_The records_:
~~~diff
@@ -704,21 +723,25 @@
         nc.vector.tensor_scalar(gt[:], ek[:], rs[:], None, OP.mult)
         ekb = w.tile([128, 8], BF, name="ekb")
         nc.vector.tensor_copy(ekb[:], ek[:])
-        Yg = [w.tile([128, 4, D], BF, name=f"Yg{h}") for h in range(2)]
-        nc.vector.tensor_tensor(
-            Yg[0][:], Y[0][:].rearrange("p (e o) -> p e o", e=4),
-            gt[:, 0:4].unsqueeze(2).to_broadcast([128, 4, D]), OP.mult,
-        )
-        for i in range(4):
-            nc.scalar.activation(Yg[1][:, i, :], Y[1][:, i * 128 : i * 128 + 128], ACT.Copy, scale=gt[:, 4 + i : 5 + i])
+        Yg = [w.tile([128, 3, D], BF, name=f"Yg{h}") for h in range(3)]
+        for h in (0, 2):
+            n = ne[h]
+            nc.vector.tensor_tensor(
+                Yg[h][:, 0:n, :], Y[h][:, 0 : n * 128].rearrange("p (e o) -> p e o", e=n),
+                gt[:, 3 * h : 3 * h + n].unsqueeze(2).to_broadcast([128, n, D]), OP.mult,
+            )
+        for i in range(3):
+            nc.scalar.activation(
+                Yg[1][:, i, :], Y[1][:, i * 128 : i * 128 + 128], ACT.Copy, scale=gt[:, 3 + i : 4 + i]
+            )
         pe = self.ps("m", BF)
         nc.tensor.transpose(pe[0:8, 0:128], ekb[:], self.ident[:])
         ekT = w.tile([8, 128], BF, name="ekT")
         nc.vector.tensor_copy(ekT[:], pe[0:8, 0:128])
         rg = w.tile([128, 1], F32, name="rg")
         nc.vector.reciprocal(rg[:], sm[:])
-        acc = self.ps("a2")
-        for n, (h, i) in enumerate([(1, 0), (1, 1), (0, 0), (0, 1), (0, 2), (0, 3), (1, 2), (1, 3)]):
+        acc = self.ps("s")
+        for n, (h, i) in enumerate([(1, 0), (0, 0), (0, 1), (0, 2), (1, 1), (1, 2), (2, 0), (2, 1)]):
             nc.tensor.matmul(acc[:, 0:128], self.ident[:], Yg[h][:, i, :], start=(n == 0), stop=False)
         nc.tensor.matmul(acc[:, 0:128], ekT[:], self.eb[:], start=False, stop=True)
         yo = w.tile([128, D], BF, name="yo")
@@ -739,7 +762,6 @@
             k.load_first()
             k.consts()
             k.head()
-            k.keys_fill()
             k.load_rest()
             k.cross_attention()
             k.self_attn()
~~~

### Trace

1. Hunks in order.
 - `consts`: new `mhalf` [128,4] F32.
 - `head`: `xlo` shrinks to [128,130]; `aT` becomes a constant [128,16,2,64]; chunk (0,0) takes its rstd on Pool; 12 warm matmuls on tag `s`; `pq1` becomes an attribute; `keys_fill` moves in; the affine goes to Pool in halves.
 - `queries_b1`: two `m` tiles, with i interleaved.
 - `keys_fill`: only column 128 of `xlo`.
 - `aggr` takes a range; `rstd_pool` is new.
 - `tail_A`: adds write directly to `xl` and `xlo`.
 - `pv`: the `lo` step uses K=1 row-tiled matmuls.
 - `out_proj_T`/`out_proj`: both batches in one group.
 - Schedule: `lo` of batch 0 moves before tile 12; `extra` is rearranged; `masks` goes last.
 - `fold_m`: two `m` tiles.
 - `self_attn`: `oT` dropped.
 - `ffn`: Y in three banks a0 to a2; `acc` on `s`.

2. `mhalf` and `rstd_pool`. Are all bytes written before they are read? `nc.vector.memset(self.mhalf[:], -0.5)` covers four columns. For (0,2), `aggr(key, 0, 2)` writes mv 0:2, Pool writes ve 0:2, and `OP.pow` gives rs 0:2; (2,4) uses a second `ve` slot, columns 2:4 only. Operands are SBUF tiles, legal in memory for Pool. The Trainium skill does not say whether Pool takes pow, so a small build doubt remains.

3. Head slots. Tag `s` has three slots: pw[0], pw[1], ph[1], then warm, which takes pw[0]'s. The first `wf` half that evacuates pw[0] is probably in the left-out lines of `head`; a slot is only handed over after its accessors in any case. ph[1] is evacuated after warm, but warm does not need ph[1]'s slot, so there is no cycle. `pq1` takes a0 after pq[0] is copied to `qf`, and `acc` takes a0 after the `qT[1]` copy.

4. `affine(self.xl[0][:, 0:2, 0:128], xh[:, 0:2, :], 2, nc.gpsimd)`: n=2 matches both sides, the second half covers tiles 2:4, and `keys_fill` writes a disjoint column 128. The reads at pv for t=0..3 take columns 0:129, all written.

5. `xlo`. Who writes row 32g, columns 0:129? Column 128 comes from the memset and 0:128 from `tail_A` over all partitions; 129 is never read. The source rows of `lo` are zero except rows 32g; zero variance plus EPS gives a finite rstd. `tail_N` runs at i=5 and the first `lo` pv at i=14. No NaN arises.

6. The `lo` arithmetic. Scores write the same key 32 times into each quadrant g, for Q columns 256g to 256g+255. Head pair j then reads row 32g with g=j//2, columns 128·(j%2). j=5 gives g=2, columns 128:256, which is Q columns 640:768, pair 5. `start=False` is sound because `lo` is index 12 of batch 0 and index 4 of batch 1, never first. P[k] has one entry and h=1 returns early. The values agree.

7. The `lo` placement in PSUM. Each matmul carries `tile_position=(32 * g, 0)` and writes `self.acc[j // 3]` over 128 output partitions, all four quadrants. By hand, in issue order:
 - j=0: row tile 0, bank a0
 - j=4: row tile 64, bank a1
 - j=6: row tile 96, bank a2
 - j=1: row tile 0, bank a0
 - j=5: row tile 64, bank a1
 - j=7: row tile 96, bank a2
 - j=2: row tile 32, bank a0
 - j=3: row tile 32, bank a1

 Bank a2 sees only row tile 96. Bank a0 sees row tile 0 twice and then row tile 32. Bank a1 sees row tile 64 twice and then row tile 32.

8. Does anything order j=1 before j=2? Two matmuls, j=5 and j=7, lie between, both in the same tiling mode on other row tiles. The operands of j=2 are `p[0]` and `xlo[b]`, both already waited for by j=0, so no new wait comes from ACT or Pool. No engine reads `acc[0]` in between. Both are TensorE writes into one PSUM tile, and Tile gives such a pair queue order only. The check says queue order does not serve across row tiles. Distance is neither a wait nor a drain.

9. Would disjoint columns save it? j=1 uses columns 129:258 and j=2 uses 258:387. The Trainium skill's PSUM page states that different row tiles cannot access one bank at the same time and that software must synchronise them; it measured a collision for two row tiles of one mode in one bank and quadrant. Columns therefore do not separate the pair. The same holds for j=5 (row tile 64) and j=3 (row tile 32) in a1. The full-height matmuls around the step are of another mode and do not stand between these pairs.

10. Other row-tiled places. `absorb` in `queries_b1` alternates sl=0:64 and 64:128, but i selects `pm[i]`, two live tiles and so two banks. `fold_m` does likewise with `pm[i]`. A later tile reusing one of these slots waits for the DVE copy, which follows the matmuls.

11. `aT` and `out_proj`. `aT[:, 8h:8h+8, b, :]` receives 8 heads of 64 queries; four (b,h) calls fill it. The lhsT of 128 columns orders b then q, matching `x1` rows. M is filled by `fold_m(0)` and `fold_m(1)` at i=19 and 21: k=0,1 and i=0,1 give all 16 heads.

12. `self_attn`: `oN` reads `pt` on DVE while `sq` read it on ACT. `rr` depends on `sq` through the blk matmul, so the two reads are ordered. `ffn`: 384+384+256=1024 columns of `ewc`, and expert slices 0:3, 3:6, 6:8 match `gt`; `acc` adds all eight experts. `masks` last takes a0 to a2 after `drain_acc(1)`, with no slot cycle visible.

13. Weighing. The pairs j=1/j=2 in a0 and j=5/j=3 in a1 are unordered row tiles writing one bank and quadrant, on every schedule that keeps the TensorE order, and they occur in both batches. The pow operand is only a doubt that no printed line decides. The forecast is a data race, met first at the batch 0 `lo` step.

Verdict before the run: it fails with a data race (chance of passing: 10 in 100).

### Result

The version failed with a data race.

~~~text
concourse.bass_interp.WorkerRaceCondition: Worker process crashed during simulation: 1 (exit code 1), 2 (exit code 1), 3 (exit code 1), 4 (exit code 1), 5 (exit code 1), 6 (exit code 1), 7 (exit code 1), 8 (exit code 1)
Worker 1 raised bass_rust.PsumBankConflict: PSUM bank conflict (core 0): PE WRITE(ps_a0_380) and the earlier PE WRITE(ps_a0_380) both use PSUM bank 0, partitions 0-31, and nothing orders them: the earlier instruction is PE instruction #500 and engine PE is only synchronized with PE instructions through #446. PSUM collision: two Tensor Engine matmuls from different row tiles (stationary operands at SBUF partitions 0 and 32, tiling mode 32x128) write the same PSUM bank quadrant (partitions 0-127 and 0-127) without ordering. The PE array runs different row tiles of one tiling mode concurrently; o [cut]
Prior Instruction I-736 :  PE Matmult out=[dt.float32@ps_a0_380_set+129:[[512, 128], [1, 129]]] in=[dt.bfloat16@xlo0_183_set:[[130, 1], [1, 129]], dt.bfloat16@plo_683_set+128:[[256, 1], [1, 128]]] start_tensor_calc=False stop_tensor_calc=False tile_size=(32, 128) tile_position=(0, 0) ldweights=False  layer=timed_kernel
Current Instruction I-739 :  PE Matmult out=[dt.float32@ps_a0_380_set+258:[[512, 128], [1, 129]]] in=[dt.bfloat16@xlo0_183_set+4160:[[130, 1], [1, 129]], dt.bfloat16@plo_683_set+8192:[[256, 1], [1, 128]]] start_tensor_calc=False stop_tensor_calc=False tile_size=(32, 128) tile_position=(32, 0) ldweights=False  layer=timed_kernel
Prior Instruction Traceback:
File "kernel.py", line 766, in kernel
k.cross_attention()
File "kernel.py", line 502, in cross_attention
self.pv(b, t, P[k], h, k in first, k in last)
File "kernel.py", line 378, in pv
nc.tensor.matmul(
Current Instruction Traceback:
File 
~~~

_Instructions for the task_: Find the lines in the data that include "tiled", then copy each of them.

_Exercise response_:
 - `pv`: the `lo` step uses K=1 row-tiled matmuls.
10. Other row-tiled places. `absorb` in `queries_b1` alternates sl=0:64 and 64:128, but i selects `pm[i]`, two live tiles and so two banks. `fold_m` does likewise with `pm[i]`. A later tile reusing one of these slots waits for the DVE copy, which follows the matmuls.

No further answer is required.